Milk the Ol’ Network
After you learn as much as you can from reading articles online, seek out experts who you trust. Find people through your own network, as well as through your network’s network.
Find inspiration through the stories you hear and gain an understanding of what peers and experts are doing. Most important, get solid, critical feedback about your ideas and approach.
Don’t minimize the importance of bouncing ideas off of friends. Bill Gates and Warren Buffett employ this strategy, regularly bouncing ideas off each other. It’s is a crucial stage in the process and a key element in building your success as an investor – because if you can’t convey to a friend why you’ve come to a particular conclusion and defend your position effectively, it’s time either to do more research or to go back to the drawing board.
Keep an Open Mind
While you are reading and consulting, don’t stay married to your original thesis.

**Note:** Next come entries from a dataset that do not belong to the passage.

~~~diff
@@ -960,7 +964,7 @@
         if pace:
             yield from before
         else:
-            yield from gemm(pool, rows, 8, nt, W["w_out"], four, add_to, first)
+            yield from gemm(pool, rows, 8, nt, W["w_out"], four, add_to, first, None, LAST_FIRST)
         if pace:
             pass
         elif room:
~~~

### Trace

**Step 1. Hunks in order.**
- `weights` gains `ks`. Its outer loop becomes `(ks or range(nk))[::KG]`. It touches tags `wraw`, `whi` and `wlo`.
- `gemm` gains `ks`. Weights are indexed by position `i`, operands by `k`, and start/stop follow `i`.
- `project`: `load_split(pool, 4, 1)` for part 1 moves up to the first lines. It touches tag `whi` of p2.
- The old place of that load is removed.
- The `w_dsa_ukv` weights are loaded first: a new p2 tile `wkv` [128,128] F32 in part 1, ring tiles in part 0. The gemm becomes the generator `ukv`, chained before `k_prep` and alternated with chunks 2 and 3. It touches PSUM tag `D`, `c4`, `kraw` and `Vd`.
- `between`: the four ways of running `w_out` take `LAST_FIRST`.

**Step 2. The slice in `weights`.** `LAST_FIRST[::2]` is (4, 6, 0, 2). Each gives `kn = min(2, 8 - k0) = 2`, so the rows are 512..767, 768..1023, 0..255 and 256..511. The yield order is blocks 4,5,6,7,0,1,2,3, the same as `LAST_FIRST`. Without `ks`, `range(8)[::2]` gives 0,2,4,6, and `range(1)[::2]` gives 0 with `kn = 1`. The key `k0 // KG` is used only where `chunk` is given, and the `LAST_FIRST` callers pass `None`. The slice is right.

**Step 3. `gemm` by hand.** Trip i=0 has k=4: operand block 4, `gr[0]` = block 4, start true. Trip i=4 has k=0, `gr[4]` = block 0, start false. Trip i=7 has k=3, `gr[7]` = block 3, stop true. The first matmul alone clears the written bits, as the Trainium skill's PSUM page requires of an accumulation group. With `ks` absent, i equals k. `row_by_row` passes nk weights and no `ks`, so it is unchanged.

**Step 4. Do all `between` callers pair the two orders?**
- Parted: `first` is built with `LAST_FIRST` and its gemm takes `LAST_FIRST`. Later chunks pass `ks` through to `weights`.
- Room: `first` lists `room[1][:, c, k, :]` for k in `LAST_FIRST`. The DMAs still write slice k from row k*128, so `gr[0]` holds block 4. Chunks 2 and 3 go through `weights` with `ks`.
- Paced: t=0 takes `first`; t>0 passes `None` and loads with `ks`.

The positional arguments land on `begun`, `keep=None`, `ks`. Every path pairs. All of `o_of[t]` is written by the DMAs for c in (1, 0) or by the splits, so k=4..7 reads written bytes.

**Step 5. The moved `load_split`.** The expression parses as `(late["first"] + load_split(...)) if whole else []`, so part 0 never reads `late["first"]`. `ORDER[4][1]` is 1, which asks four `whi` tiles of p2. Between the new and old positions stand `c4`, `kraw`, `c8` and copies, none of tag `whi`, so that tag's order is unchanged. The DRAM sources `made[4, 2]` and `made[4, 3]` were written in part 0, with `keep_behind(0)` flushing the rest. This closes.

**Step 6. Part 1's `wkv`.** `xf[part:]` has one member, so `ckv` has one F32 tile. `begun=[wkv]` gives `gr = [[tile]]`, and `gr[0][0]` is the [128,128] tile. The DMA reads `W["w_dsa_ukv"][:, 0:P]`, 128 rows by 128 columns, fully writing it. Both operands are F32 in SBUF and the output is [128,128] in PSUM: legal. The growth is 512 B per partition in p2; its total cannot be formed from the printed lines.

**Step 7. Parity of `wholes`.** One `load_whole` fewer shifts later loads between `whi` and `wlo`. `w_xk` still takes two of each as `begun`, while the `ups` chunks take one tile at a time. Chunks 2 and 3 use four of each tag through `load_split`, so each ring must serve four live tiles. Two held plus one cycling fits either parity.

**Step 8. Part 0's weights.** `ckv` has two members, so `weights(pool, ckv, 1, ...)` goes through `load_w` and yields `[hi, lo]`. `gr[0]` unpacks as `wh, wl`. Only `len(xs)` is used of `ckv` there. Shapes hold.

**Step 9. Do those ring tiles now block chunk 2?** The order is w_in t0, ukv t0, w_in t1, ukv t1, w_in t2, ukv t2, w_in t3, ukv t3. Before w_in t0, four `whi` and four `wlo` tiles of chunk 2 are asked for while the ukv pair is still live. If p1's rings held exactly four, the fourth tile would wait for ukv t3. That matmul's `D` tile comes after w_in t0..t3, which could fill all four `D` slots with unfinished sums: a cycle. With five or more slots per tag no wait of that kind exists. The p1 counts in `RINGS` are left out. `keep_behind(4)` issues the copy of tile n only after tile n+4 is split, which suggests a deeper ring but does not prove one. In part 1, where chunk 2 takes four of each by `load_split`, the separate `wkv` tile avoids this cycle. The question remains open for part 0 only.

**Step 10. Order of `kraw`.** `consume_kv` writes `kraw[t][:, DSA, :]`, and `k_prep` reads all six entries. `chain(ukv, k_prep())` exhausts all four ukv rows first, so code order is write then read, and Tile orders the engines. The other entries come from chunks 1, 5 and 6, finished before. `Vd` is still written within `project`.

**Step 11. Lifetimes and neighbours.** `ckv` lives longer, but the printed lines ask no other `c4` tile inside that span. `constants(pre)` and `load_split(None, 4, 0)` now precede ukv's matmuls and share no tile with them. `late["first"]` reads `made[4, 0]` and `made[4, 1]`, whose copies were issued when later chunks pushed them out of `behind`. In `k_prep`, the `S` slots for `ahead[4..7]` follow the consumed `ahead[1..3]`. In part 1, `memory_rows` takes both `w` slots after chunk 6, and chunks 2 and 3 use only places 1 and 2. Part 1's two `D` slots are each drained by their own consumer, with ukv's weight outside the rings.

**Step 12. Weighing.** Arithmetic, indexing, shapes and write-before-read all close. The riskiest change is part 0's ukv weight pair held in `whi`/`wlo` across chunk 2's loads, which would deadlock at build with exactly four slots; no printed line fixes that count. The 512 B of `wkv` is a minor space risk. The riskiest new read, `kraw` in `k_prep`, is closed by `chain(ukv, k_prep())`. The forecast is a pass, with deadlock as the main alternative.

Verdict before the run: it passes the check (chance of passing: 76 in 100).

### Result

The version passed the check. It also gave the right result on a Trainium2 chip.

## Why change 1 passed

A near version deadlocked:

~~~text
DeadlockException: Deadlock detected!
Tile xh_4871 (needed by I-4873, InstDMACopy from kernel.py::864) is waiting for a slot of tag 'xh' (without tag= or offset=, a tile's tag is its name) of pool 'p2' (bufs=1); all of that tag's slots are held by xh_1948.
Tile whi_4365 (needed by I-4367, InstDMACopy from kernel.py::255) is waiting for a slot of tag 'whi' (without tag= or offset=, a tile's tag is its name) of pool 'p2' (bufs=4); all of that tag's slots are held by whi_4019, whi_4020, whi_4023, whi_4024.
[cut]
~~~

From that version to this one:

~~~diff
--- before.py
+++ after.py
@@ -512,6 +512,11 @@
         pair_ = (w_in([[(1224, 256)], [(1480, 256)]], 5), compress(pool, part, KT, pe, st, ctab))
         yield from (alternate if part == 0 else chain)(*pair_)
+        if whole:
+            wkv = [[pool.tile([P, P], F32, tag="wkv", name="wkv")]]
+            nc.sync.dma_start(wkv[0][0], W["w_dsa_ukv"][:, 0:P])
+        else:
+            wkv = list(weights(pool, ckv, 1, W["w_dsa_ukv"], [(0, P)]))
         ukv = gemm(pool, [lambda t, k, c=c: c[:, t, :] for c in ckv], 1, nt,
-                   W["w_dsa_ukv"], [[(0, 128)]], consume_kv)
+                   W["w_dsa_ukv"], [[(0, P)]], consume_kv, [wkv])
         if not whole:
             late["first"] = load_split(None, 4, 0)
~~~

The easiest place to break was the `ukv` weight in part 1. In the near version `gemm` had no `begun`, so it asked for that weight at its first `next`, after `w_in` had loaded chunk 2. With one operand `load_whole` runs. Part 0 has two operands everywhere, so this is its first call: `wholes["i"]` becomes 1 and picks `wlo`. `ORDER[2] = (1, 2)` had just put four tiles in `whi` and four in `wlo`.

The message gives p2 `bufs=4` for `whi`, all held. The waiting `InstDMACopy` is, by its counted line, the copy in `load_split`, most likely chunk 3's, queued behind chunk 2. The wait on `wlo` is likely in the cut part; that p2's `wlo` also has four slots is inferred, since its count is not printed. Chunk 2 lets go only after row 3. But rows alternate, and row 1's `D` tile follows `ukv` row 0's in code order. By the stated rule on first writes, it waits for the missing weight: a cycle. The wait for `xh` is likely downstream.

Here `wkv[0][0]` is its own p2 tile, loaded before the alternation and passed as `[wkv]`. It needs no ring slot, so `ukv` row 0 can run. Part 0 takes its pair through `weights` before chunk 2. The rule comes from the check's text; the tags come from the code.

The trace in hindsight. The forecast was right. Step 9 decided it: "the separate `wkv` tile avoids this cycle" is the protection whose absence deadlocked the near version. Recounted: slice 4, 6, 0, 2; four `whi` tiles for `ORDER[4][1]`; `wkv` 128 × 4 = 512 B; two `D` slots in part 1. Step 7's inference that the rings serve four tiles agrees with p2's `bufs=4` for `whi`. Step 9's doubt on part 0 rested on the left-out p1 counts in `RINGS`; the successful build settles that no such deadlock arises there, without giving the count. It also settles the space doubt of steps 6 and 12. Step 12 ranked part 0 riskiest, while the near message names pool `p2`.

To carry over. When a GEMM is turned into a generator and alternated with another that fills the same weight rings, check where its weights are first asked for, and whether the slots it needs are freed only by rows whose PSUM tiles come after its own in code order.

Once you learn more about the industry, region, or market that you initially targeted, you might discover that it’s not the right place to invest your money, after all.
At the same time, don’t be too concerned about breaking away from conventional wisdom. You may have a gut feeling that goes against what most experts are saying, and that’s fine.
However, if you find there are solid reasons to open everything back up and re-assess your initial strategy, this is the time to do it. Dig up the courage to tweak your original approach.
Stay the Course
The advantage of doing an excellent job in developing a solid investment thesis is that it helps you avoid making the kinds of mistakes that result from rushed, excited, or inconsistent decision-making. An investment thesis gives you a plan of action that is carefully researched and explored.
Let’s have a look at Uber, for example. In recent years, it has been all too easy to get excited about Uber. We’ve known for a long time that the company was heading toward unicorn status.
However, that does not mean Uber is the investment that you’re looking for. If your investment thesis included “the early-stage mobility space with huge growth potential,” the Uber of today is not your intended investment target – though it may seem enticing. Uber is late, and it’s big.
Instead, by following your thesis you can avoid riding the trendy wave of one hot company and opt to invest in an early-stage company that you believe has real potential.
Put It into Action
The thesis helps increase your chances of investing in a big win by forcing you to define a strategy that incorporates your own expertise, personal perspective, and vision of the future. These elements combine to differentiate your thesis. But at the same time, it’s the hard work of dotting the i’s and crossing the t’s – conducting the research, networking, and giving all of it time and thought – that makes it precise and reliable.
Once you finish, it is time to take the plunge. Start investing! Follow the guidelines of your thesis when you choose which companies or funds to invest in – that’s the crucial piece. Successful venture capitalist Reid Hoffman perhaps summed it up best when he said: “It’s useful to be able to recognize whether you’re on track or not. To have the belief, but also paranoia about am I tracking against my investment thesis.”